- Maczków
- Coordinates: 52°17′9″N 14°44′49″E﻿ / ﻿52.28583°N 14.74694°E
- Country: Poland
- Voivodeship: Lubusz
- County: Słubice
- Gmina: Cybinka

Population
- • Total: 150
- Time zone: UTC+1 (CET)
- • Summer (DST): UTC+2 (CEST)
- Postal code: 69-108
- Vehicle registration: FSL

= Maczków =

Maczków is a village in the administrative district of Gmina Cybinka, within Słubice County, Lubusz Voivodeship, in western Poland, close to the German border.

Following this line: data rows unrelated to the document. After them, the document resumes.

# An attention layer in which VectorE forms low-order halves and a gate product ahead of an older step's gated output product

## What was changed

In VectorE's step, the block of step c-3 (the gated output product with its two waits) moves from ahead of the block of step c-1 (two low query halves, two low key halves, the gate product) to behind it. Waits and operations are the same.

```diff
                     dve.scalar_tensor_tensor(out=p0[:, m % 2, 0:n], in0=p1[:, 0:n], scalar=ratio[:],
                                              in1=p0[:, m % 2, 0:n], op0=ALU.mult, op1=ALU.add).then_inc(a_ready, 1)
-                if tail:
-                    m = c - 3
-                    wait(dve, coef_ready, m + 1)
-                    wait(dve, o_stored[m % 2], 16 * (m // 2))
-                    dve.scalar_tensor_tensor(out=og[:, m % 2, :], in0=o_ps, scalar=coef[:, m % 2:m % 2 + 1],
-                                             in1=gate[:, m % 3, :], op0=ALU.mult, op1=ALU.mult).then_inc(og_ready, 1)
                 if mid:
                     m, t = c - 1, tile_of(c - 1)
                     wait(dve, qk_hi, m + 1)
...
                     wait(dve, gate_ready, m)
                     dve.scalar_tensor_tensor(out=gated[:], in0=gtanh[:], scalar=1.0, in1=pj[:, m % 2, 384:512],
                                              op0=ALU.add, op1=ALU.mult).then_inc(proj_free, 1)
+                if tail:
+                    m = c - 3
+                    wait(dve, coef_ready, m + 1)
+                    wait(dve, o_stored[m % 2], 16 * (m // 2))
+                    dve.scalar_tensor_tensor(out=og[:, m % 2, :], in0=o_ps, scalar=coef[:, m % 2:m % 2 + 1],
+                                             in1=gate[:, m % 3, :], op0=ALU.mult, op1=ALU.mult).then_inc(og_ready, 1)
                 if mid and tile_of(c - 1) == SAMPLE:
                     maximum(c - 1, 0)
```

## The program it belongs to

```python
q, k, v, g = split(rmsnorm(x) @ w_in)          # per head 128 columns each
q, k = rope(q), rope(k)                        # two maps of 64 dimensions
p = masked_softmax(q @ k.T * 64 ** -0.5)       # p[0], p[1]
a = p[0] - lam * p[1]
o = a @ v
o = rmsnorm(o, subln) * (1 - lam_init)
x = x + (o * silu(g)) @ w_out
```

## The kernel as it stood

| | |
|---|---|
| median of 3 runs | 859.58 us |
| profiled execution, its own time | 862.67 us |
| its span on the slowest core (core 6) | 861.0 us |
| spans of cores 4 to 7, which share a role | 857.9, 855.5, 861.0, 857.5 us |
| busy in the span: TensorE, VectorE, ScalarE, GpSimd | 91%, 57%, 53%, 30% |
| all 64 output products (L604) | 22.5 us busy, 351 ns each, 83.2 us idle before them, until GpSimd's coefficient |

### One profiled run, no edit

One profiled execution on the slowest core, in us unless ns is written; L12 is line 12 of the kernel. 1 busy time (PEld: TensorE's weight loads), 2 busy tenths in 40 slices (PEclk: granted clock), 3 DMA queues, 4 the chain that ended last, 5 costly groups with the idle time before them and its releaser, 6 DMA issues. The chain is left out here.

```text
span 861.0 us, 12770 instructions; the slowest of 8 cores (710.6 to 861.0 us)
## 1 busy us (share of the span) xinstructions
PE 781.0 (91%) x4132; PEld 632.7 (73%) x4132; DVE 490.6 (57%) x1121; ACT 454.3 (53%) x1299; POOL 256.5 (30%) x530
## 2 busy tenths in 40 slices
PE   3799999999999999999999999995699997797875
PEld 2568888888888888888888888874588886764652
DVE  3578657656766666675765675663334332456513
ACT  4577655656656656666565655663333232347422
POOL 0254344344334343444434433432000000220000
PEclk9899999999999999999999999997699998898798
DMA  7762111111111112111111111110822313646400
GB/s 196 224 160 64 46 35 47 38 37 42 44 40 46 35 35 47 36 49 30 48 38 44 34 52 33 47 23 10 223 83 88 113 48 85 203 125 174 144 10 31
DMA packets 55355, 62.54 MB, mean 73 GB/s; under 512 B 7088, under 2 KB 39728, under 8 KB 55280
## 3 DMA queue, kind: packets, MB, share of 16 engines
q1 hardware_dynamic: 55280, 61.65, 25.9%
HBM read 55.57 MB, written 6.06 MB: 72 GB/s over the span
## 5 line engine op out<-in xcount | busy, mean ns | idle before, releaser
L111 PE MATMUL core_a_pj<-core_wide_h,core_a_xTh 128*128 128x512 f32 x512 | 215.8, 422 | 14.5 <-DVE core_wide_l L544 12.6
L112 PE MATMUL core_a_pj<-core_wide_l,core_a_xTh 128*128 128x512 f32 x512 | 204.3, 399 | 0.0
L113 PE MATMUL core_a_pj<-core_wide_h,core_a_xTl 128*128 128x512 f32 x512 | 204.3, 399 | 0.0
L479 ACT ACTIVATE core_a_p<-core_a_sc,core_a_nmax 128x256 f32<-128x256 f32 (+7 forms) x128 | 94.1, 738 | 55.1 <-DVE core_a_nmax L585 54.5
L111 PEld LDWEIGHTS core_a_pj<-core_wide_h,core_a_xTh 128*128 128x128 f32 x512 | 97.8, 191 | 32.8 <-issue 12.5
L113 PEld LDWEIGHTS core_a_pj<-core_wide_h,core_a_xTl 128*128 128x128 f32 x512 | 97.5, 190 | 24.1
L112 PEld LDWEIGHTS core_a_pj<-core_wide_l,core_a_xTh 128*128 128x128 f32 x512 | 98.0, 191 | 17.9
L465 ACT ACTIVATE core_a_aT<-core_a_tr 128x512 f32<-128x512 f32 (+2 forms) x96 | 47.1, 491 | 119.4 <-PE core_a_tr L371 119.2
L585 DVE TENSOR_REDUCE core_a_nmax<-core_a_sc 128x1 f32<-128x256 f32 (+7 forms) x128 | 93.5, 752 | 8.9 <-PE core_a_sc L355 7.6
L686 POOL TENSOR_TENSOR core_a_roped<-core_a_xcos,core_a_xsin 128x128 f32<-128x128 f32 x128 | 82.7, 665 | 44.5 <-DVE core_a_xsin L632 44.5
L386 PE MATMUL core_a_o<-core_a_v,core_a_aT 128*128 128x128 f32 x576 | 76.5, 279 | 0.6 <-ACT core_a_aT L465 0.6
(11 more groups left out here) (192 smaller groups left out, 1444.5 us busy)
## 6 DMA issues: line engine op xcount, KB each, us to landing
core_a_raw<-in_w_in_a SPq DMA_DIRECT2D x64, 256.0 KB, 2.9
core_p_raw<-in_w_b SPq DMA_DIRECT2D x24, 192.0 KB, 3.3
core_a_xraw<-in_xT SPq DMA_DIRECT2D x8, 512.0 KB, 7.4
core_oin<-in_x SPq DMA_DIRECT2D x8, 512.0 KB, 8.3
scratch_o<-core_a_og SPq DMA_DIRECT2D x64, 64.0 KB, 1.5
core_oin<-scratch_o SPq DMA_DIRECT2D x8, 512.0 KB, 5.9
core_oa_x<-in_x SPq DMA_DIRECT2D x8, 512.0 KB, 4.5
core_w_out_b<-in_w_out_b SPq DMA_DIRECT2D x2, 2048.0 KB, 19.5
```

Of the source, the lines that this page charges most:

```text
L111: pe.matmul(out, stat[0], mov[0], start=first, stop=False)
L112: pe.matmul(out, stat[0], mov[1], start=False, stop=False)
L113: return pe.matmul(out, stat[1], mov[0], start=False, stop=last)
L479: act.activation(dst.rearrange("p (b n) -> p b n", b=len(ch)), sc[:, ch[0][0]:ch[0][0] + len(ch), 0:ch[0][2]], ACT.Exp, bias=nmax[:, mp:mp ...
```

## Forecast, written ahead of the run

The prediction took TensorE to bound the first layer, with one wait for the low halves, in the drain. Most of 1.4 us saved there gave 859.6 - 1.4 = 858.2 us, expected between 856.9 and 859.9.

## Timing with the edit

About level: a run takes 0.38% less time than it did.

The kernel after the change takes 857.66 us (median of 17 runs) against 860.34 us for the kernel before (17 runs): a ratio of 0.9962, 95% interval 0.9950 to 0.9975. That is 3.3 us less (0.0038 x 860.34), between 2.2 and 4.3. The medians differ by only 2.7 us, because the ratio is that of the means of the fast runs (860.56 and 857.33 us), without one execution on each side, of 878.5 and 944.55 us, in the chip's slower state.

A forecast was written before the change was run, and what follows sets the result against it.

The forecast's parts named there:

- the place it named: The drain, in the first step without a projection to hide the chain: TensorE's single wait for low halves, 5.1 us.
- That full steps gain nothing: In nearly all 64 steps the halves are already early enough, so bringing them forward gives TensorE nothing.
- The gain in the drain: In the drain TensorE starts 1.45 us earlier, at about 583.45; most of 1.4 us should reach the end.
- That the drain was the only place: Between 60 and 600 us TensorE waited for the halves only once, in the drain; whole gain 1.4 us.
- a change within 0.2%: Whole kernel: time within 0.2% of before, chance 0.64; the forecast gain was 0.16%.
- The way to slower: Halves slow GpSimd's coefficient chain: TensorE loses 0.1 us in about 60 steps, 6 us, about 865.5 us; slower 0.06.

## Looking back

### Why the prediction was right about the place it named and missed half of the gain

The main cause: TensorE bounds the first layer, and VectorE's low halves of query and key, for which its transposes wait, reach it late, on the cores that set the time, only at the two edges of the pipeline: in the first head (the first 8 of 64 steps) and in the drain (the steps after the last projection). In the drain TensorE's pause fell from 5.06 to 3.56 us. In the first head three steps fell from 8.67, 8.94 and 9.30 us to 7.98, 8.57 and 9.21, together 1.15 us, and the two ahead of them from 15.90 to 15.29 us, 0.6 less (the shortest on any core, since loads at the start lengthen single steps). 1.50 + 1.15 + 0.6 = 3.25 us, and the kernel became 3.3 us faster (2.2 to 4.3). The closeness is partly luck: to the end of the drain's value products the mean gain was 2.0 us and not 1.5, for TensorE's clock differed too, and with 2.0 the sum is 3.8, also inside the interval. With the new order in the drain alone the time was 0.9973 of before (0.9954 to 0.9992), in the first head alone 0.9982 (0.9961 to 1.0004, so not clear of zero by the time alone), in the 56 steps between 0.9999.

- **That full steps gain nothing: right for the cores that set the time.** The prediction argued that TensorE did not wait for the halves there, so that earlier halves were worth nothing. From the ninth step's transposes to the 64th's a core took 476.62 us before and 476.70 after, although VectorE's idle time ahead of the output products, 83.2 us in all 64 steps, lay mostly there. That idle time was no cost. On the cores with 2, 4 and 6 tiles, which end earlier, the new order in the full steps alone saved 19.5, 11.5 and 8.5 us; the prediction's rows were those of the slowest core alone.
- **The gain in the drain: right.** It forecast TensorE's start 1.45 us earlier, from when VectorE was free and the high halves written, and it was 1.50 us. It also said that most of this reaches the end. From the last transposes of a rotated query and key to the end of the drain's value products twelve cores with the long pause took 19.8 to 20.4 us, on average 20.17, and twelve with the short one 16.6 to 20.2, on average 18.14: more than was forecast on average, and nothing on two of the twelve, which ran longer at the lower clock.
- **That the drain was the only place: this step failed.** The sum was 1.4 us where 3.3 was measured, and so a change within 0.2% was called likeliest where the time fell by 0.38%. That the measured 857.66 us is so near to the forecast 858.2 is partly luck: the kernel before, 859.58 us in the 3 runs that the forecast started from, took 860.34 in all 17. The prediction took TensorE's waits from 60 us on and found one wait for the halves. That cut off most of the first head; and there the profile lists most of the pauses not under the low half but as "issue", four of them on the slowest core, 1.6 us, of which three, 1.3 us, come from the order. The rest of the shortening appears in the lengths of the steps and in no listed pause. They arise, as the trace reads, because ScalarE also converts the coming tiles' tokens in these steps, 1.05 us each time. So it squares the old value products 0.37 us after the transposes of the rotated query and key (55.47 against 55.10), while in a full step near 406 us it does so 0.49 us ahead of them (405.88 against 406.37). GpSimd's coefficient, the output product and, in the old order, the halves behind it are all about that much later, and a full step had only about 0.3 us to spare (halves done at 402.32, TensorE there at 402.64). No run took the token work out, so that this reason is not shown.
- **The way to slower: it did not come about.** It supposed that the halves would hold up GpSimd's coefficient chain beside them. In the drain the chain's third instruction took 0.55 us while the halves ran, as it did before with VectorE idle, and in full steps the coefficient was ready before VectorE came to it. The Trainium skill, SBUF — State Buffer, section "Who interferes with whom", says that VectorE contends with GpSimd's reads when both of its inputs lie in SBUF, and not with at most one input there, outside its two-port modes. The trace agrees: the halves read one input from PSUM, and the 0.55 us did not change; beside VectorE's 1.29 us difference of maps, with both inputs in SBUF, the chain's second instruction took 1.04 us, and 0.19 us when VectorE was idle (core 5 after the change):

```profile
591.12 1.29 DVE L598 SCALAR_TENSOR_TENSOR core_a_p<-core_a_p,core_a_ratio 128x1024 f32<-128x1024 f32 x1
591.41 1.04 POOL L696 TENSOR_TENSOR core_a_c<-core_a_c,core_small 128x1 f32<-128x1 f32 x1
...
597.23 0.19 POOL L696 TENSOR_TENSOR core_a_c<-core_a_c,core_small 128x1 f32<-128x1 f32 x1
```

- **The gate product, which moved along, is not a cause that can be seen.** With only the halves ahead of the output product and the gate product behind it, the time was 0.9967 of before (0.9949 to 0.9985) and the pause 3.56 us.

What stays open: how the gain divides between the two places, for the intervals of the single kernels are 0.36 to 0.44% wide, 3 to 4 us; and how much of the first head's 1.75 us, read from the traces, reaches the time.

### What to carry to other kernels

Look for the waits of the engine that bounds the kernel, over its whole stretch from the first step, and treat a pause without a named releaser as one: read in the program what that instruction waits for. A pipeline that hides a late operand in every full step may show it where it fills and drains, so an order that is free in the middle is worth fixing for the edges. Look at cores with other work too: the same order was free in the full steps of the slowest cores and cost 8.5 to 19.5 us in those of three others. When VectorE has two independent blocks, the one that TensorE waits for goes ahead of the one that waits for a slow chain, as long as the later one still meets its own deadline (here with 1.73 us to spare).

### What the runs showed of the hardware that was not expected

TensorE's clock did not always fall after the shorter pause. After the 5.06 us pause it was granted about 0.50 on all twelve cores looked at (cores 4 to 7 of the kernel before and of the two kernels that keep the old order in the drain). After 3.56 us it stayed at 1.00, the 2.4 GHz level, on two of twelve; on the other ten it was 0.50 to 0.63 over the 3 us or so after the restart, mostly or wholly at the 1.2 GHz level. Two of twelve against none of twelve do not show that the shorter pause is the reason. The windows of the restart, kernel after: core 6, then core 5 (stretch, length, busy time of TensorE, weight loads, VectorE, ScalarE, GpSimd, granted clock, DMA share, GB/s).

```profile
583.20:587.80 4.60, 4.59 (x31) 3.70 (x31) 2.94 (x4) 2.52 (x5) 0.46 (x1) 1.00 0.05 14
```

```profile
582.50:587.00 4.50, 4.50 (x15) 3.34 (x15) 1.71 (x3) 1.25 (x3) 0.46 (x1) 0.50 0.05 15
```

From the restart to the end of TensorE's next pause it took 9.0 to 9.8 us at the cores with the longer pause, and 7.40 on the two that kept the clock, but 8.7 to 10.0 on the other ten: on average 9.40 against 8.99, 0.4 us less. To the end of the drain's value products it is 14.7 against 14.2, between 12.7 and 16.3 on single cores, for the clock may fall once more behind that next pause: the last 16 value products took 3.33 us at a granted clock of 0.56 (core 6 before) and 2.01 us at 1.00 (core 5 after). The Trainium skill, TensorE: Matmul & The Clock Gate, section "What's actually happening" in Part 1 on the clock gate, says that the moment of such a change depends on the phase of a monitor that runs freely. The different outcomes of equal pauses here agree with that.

It is located within the historic Lubusz Land.

==History==
There are several archaeological sites from the Stone Age, Bronze Age, antiquity and the Middle Ages in the village. The area formed part of Poland since the establishment of the state in the 10th century by the Piast dynasty. The territory was administratively located within the Lubusz castellany and the Catholic Diocese of Lubusz, both established in the early 12th century by Polish ruler Bolesław III Wrymouth. The current settlement was probably formed in the early 13th century. It was mentioned in documents in 1405, when it was a possession of the Knights Hospitaller from Łagów. After Polish rule, the village was part of the Margraviate of Brandenburg and Bohemia (Czechia). In 1590 a paper mill was established and soon afterwards also a sawmill and a mill on the Ilanka River. Despite the annexation of the territory by Brandenburg, the area was still inhabited by Poles in the 17th century. From the 18th century, it was part of Prussia, and from 1871 to 1945 it was also part of Germany. After the defeat of Nazi Germany in World War II, in 1945, along with the right-bank Lubusz Land (portion situated east of the Oder River) the village became again part of Poland.